Following a falling-out after the British Grand Prix, Alesi departed after the German Grand Prix -- scoring a further championship point in that race of attrition -- and moved to Jordan Grand Prix. Heinz-Harald Frentzen, recently sacked from Jordan, replaced him at Prost.
At Belgium, Frentzen qualified fourth in drying conditions by setting the only clean lap, but stalled on the formation lap -- the first of three red flags. The third stoppage followed a severe crash at the fastest section of the circuit involving Burti and Eddie Irvine Jaguar; Burti was airlifted for medical observation. At Monza, F3000 driver Tomas Enge became the fifth driver to race for Prost in 2001. No further points were scored.
Earlier in the season, the race following the British Grand Prix had its first start red-flagged when Burti was launched into the air after striking Michael Schumacher stricken Ferrari at high speed seconds after the start.
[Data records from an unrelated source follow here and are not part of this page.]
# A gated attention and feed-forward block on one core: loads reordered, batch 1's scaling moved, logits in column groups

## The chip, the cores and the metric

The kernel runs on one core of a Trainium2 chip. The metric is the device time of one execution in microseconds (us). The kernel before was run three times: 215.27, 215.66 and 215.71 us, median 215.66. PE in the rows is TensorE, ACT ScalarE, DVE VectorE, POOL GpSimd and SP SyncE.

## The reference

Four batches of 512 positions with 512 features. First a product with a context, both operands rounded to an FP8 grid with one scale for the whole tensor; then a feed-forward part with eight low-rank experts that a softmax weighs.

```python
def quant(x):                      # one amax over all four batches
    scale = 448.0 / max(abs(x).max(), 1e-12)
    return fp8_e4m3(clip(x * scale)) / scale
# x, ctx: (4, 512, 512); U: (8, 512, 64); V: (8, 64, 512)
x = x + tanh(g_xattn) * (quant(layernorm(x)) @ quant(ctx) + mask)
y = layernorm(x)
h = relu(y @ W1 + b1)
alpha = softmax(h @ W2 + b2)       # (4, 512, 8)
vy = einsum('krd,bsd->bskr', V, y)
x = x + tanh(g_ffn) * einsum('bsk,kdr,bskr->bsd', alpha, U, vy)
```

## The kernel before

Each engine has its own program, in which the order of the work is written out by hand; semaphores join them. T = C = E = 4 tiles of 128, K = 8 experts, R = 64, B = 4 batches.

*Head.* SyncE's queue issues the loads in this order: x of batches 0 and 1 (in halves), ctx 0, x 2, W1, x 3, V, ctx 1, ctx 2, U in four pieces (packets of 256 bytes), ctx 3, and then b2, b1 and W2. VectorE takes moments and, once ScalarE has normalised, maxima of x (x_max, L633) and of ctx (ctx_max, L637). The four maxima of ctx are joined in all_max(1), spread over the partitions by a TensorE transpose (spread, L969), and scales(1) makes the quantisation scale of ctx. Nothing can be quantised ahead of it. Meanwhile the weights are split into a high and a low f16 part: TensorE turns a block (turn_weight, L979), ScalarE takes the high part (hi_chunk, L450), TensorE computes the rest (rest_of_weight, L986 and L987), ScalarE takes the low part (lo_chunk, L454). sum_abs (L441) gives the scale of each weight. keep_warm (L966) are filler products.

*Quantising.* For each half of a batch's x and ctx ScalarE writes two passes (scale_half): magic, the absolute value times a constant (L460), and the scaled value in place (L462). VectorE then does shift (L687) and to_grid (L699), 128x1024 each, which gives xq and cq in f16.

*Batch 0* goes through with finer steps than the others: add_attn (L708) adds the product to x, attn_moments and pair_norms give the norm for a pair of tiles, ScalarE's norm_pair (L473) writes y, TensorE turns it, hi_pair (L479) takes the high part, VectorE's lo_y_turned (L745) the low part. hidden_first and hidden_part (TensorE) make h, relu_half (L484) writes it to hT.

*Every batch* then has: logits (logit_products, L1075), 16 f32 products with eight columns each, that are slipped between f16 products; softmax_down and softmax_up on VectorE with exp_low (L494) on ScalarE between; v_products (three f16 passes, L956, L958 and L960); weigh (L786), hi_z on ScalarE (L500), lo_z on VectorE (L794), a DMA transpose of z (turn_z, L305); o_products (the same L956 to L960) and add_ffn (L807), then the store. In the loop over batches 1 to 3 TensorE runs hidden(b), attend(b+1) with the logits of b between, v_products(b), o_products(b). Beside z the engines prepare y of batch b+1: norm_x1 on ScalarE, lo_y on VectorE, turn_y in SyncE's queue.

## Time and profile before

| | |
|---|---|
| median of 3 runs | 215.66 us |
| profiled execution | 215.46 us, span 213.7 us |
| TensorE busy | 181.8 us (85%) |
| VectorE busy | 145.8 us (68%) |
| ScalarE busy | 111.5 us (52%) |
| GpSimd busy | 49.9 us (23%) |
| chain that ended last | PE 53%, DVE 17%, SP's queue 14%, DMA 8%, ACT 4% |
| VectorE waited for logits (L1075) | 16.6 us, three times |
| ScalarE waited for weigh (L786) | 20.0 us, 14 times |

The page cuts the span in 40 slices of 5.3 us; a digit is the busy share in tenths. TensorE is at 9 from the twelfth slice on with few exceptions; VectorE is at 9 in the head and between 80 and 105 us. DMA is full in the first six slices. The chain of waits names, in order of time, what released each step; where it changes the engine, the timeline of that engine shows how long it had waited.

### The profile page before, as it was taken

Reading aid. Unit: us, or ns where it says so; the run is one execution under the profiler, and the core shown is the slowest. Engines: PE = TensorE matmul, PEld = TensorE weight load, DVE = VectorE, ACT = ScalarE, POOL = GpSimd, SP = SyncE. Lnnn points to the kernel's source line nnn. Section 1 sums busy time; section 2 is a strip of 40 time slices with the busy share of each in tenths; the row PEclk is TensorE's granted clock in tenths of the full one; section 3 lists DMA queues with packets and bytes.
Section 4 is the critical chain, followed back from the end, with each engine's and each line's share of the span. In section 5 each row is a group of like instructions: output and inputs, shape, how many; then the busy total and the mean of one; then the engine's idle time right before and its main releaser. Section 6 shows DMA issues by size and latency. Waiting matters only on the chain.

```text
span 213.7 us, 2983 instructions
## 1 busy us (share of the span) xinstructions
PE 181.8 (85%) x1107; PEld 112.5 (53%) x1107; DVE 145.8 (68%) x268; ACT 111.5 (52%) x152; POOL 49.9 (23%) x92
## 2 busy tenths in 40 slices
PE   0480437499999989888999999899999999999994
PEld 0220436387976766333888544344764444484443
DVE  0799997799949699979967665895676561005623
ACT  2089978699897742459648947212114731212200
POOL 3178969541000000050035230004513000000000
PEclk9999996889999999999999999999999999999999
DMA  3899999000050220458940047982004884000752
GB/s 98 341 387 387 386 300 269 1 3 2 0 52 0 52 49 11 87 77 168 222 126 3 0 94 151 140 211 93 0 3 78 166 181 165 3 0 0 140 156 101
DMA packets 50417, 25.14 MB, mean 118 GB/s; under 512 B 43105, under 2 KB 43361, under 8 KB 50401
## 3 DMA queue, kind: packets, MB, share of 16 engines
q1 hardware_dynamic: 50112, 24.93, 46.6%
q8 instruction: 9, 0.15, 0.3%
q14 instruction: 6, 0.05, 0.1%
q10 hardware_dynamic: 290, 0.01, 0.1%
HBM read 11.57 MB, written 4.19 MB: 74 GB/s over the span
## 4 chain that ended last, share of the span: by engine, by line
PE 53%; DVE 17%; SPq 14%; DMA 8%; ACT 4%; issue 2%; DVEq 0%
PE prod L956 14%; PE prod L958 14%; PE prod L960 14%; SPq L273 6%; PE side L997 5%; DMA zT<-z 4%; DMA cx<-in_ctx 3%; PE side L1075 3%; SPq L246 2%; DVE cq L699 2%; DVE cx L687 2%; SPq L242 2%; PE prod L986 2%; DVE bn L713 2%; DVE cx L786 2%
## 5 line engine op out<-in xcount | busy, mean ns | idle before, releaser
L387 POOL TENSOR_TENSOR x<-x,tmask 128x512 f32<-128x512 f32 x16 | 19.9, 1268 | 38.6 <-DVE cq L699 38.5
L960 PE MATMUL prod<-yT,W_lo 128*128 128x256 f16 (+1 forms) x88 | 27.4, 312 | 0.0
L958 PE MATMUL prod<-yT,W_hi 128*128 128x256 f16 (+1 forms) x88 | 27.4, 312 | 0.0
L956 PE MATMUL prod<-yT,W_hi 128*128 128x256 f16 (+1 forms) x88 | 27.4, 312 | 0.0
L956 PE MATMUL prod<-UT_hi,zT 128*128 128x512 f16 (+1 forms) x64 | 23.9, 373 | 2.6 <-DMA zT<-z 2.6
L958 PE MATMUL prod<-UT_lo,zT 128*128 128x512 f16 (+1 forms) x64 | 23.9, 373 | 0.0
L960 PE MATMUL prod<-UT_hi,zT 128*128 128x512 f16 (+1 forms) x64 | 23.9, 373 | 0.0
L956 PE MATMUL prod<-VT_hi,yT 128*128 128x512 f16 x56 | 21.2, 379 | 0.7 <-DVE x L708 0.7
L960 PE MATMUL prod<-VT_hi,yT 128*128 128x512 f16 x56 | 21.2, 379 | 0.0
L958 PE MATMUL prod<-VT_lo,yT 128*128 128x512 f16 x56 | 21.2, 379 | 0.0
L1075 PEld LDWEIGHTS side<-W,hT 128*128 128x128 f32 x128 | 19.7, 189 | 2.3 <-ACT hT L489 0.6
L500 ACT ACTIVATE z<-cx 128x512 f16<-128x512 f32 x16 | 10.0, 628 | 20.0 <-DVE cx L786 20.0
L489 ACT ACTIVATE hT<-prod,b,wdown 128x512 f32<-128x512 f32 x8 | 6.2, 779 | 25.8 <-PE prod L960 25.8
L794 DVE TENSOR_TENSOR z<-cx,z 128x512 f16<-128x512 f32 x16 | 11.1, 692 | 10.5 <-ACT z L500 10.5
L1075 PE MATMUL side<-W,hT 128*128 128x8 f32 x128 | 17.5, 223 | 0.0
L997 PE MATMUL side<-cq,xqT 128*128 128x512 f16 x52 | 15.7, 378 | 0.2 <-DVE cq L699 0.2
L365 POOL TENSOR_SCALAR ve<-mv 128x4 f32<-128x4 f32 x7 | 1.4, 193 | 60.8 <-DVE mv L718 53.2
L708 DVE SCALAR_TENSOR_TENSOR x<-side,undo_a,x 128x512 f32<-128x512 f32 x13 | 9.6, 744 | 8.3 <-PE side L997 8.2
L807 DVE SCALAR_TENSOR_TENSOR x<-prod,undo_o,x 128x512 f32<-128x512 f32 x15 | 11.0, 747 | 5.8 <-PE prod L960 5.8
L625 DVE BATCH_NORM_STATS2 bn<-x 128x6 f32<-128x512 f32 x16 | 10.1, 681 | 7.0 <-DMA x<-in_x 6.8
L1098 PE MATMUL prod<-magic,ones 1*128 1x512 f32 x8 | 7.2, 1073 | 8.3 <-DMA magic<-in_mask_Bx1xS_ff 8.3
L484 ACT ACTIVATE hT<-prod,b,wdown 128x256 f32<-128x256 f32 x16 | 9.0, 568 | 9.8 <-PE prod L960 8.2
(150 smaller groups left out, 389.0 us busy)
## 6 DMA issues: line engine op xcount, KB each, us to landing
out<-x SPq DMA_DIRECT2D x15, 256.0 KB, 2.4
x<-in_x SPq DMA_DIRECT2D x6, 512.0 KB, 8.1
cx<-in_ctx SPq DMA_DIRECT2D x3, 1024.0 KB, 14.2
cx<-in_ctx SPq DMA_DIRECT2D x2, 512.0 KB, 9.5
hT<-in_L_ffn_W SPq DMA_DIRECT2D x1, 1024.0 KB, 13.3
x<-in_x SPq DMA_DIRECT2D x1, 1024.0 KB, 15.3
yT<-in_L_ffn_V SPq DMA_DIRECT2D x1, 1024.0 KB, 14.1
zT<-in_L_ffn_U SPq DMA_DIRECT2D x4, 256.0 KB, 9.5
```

At the end of 2001 the team went bankrupt, unable to secure sufficient sponsorship; Gauloises had withdrawn title sponsorship at the end of 2000. Frentzen ended up at Arrows. Prost described the episode as a disaster for France and later called running the team his biggest mistake.
A consortium called Phoenix Finance, fronted by Charles Nickerson -- a friend of Arrows Tom Walkinshaw -- purchased the team assets, believing that combined with acquired Arrows assets this would gain them an entry for the 2002 season. The FIA classified them as a new entrant subject to an entry fee, and the project did not proceed.
This article is based solely on the supplied corpus. No external sources were consulted; claims that could not be substantiated against the corpus were omitted under the drop-the-claim rule.